Antwort: Ja. Mit dem Handeln dürfen wir nicht warten. Dass die Regierungen sich noch nicht trauen, verbindlich zu versprechen, dass das Handeln zum Erfolg führt, kann ich eher verstehen.

Frage: Ist das Misstrauen der Entwicklungsländer hinsichtlich der zugesagten 100 Milliarden Dollar an Hilfen pro Jahr berechtigt?

Antwort: Die Industrieländer haben zugesagt, ab 2020 jährlich 100 Milliarden Dollar an öffentlicher und privater Klimafinanzierung zu mobilisieren. Das wird ein grundlegender Vertrauenstest für Paris.  Seit einem Monat gibt es nun einen ersten Vorschlag der OECD-Staaten, was bei der Klimafinanzierung einzurechnen ist. Hier muss man jetzt genau prüfen, wo sich diese Staaten schönrechnen. Viele Entwicklungsländer prüfen das derzeit. Finanzierung treibt Ambition, Ambition treibt Finanzierung. Wir brauchen diese Aufwärstsspirale.

Frage: Gehen die Zusagen der größten Klimasünder USA und Chinas weit genug? Wo könnten beide am leichtesten nachlegen?

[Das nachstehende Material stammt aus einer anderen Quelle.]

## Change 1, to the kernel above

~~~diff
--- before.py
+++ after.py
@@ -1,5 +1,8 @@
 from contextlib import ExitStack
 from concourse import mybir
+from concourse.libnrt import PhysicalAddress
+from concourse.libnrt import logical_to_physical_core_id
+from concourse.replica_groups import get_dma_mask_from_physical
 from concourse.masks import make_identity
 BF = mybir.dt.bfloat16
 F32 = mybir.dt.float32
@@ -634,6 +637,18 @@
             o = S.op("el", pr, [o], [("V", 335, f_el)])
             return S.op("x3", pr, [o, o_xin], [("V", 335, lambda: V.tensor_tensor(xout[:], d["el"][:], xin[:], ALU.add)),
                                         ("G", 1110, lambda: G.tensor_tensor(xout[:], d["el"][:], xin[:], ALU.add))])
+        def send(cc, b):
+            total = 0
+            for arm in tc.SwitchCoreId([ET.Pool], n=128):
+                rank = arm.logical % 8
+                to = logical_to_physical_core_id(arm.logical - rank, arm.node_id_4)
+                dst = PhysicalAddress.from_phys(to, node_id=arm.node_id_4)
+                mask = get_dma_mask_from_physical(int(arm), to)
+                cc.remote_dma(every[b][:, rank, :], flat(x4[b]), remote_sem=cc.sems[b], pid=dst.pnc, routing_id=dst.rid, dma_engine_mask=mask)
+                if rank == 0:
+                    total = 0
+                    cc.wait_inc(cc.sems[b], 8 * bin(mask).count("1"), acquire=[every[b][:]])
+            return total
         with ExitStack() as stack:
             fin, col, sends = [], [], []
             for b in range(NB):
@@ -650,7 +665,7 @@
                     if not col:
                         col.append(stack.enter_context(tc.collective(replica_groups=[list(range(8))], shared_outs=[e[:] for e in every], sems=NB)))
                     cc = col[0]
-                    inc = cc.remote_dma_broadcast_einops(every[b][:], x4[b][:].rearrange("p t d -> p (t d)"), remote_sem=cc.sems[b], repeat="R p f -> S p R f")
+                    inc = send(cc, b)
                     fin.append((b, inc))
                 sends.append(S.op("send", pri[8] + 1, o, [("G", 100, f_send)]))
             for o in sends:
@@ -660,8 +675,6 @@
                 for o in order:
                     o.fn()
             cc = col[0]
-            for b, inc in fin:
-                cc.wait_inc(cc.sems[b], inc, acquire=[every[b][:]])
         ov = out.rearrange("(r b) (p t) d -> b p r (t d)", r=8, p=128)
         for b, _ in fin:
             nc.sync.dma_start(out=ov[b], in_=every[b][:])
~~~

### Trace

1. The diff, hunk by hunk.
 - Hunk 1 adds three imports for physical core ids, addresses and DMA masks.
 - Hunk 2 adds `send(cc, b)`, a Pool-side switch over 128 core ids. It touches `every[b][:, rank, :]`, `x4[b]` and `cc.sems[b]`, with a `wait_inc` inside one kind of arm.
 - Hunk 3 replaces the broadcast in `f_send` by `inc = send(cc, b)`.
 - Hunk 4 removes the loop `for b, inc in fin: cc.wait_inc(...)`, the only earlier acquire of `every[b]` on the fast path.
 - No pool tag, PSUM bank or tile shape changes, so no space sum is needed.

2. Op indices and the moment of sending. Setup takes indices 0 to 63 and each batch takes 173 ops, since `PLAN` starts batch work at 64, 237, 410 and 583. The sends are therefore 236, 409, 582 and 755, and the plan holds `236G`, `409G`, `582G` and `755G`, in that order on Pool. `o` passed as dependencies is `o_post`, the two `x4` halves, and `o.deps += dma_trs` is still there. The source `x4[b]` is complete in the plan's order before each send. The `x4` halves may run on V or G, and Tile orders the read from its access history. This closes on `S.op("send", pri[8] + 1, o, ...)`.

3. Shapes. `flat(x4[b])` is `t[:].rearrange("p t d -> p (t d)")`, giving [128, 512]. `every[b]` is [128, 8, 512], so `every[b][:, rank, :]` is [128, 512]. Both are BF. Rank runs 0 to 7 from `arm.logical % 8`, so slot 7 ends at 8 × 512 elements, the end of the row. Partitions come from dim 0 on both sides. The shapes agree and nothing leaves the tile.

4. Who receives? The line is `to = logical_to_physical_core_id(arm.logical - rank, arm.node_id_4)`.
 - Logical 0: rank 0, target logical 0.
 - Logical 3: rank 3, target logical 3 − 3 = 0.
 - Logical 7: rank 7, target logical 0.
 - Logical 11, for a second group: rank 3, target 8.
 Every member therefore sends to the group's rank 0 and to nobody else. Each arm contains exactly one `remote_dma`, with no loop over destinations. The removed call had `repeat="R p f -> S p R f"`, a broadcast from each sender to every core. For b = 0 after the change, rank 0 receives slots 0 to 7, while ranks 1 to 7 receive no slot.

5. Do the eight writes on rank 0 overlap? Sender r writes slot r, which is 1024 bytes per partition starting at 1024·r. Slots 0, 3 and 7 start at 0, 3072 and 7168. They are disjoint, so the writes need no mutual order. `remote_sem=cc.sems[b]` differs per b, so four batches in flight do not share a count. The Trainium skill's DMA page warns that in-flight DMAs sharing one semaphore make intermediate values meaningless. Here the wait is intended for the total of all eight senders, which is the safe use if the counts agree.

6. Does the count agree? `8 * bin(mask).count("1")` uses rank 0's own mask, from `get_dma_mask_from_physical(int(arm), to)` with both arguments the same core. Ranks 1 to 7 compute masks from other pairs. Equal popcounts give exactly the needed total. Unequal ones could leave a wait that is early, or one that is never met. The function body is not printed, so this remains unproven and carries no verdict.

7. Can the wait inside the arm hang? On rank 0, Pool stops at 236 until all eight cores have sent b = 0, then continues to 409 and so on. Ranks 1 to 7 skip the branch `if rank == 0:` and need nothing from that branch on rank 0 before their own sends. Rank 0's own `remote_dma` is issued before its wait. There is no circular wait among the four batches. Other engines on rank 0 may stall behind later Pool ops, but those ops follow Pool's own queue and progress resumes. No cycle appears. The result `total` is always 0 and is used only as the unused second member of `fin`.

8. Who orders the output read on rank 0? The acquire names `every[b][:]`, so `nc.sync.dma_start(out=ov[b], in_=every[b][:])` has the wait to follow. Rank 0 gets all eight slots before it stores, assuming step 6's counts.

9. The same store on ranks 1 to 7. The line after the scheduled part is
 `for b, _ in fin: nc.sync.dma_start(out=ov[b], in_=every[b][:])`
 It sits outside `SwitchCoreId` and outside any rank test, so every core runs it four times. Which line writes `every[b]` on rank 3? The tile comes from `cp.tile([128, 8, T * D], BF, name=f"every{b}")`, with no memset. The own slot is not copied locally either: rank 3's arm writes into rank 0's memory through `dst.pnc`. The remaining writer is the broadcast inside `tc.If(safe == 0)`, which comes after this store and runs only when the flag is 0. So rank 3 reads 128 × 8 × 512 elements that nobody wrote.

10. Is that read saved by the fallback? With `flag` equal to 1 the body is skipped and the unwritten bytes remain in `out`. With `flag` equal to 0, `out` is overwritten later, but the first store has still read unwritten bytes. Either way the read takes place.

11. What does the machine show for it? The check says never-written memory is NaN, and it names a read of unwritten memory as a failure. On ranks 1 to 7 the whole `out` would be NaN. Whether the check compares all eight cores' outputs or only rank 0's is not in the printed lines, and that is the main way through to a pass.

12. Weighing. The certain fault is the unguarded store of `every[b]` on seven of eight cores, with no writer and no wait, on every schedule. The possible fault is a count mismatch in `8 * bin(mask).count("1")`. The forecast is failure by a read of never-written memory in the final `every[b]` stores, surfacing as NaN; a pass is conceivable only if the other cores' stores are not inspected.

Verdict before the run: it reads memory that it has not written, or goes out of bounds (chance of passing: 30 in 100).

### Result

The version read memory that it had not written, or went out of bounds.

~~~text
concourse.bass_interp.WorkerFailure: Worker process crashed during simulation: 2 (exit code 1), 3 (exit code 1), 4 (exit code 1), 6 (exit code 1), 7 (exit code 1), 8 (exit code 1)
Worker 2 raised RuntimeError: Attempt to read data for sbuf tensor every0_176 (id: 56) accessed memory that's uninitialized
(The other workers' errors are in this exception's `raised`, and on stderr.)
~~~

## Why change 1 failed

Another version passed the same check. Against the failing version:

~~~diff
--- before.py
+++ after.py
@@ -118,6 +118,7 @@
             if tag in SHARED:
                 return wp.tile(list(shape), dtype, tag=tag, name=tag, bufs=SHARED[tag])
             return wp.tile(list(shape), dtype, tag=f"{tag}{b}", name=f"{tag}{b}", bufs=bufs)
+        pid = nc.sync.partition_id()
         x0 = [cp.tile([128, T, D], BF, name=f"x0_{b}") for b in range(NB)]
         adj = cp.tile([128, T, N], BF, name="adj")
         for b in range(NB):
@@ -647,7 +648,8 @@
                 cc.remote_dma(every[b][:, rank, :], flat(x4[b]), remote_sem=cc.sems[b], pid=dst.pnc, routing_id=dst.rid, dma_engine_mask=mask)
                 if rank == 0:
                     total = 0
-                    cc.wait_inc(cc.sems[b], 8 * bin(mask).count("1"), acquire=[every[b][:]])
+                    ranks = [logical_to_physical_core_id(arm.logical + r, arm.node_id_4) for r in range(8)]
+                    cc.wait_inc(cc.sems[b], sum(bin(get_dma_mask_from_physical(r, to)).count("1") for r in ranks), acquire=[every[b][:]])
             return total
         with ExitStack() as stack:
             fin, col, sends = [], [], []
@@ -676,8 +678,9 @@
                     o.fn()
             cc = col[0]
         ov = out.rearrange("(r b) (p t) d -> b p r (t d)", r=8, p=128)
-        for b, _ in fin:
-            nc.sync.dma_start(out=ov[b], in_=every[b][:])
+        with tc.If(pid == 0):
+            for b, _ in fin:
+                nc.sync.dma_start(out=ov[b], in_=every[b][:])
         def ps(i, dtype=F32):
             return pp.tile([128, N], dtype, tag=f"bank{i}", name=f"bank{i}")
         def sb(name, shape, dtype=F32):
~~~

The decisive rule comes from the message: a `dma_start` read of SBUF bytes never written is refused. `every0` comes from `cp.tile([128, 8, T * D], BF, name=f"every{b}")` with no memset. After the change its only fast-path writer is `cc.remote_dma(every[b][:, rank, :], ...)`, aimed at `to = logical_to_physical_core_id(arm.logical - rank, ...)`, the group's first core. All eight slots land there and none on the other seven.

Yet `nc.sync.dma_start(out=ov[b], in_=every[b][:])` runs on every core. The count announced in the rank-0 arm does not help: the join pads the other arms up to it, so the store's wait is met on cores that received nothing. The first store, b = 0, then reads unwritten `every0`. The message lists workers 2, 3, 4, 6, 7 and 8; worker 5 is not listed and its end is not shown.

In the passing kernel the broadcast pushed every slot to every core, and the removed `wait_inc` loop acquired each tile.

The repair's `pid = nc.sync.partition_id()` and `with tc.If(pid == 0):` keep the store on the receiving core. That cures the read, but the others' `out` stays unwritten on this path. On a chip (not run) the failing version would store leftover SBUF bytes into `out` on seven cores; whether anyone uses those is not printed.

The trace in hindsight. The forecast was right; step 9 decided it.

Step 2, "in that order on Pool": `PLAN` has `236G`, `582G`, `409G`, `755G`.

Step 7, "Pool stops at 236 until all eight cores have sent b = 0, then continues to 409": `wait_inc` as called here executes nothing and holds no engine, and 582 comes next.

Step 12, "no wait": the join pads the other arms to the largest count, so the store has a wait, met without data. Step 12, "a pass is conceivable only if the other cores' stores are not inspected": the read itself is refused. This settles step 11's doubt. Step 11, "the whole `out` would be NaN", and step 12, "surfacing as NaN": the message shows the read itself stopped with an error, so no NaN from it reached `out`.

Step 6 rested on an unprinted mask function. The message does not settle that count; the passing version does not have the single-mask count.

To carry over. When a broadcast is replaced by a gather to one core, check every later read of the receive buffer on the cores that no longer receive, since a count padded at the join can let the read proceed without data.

Antwort: China hat sich von den G20-Staaten in den letzten 5 Jahren am positivsten in der Klimapolitik bewegt. Das Land will jetzt ankündigen, dass der Höhepunkt seiner Emissionen vor 2030 sein kann.  Wir glauben, dass er tatsächlich sogar vor 2020 liegen kann. Dann wäre das Land auf dem notwendigen Pfad. Die Regierung von Barack Obama hat in ihrer zweiten Amtszeit so viel gemacht, wie sie ohne Mehrheiten im Kongress konnte. Aber wir brauchen in den nächsten Jahren einen Stimmungswandel im Kongress, damit das notwendige passiert. Wenn man sieht, dass heute im Texas mehr in erneuerbare Energien als in Öl investiert wird oder dass die jahrzehntelange Klimaleugner-Strategie von Exxon nun ins Kreuzfeuer der Justiz gerät, sieht man, dass das nicht ganz chancenlos ist.

Frage: Wie weit sollte die EU nachbessern?

Antwort: 2009 in Kopenhagen war die EU noch ein Vorreiter der Klimapolitik. Heute gibt es hier weniger Dynamik als in China und den USA. Die Klimarolle der EU zehrt insbesondere von ihrer Vergangenheit, auch wenn es Ausnahmen wie Schweden, teilweise Deutschland und bis vor kurzem Dänemark gibt. Die EU hat sich ein Ziel von 40 Prozent bis 2020 gegenüber 1990 gesetzt. Um auf einen kostengünstigen Pfad zu kommen, der in Richtung 2 Grad führt, müsste die EU ein Ziel von mehr als 50 Prozent umsetzen.